(Records from a data collection)
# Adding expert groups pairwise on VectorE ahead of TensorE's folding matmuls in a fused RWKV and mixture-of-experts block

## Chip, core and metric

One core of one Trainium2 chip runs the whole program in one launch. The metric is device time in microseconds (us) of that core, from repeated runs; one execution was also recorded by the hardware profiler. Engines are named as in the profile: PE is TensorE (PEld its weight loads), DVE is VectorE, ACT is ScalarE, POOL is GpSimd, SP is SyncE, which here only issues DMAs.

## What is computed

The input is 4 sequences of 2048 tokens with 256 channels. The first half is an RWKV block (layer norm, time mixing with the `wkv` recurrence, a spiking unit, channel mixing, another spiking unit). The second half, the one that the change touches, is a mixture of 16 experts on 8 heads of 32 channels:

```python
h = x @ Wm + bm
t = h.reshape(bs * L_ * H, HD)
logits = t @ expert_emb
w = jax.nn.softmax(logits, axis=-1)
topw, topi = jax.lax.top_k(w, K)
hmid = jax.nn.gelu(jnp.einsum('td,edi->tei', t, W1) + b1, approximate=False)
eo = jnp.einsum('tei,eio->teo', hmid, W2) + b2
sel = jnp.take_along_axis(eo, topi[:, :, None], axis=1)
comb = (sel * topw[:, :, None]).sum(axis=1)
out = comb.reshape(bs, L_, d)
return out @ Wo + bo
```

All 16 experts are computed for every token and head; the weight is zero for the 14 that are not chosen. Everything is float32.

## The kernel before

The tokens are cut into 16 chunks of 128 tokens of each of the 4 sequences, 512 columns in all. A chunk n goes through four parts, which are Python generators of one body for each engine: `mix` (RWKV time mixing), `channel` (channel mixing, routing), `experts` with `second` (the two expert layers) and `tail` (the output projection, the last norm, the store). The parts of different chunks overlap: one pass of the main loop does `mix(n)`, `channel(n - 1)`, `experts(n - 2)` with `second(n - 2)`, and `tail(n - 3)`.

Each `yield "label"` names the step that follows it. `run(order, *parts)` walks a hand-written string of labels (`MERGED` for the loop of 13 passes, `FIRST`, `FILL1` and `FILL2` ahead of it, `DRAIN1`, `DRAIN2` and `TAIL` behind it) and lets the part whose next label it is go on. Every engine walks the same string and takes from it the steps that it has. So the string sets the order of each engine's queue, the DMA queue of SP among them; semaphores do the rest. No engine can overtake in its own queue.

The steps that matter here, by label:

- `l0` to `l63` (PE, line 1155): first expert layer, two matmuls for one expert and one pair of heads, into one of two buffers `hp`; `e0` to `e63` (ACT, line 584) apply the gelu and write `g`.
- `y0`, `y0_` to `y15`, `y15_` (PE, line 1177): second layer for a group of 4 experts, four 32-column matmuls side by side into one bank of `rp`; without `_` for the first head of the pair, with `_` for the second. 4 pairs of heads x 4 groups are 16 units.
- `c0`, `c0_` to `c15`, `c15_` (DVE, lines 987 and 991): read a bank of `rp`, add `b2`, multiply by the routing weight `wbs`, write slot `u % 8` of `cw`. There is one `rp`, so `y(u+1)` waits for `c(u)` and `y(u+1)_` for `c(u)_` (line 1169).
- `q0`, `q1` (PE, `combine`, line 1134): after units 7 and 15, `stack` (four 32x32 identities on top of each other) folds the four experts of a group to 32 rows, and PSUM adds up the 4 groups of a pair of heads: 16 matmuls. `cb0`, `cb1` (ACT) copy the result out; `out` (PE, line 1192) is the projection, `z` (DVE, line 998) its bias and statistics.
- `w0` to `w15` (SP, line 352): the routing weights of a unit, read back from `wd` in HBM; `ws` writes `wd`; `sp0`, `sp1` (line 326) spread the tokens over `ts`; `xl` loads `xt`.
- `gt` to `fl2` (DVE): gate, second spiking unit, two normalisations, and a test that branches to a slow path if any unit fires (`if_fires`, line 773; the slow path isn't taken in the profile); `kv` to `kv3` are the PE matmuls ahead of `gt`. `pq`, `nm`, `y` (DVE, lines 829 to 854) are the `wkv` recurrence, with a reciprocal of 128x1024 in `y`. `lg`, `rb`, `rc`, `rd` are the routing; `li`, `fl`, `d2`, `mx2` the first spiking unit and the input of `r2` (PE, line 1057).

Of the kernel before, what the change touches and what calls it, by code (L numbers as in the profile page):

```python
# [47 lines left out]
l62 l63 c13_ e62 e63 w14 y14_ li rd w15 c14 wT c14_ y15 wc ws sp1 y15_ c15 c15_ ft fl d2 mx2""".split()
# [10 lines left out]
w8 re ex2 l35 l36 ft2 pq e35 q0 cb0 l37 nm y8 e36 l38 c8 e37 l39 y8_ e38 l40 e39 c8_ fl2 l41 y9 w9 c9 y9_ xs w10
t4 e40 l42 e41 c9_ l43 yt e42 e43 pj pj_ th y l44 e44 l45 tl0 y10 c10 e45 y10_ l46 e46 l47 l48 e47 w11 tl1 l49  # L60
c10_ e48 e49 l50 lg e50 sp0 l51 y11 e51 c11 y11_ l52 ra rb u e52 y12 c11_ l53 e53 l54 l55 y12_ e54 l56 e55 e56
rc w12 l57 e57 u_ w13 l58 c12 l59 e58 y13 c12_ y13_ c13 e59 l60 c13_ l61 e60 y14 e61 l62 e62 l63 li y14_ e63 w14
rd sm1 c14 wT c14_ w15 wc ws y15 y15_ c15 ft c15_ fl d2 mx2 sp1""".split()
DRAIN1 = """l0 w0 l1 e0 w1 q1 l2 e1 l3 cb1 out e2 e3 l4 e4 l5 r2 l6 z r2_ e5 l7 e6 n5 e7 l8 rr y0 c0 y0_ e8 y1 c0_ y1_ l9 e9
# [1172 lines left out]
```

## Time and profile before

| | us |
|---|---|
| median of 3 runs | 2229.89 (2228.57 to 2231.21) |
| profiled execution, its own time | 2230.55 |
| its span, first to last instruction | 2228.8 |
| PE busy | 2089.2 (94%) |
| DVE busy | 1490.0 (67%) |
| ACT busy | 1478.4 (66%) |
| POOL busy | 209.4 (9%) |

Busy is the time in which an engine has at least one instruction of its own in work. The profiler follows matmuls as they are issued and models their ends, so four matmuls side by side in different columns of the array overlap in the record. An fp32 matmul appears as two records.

# AIM OF THE TASK:
Set down each line exactly as it appears, starting at the top of the data and ending at the line containing "## Chip, core and metric", and include no other lines.

# ANSWER FOR THIS EXERCISE:
# Adding expert groups pairwise on VectorE ahead of TensorE's folding matmuls in a fused RWKV and mixture-of-experts block

## Chip, core and metric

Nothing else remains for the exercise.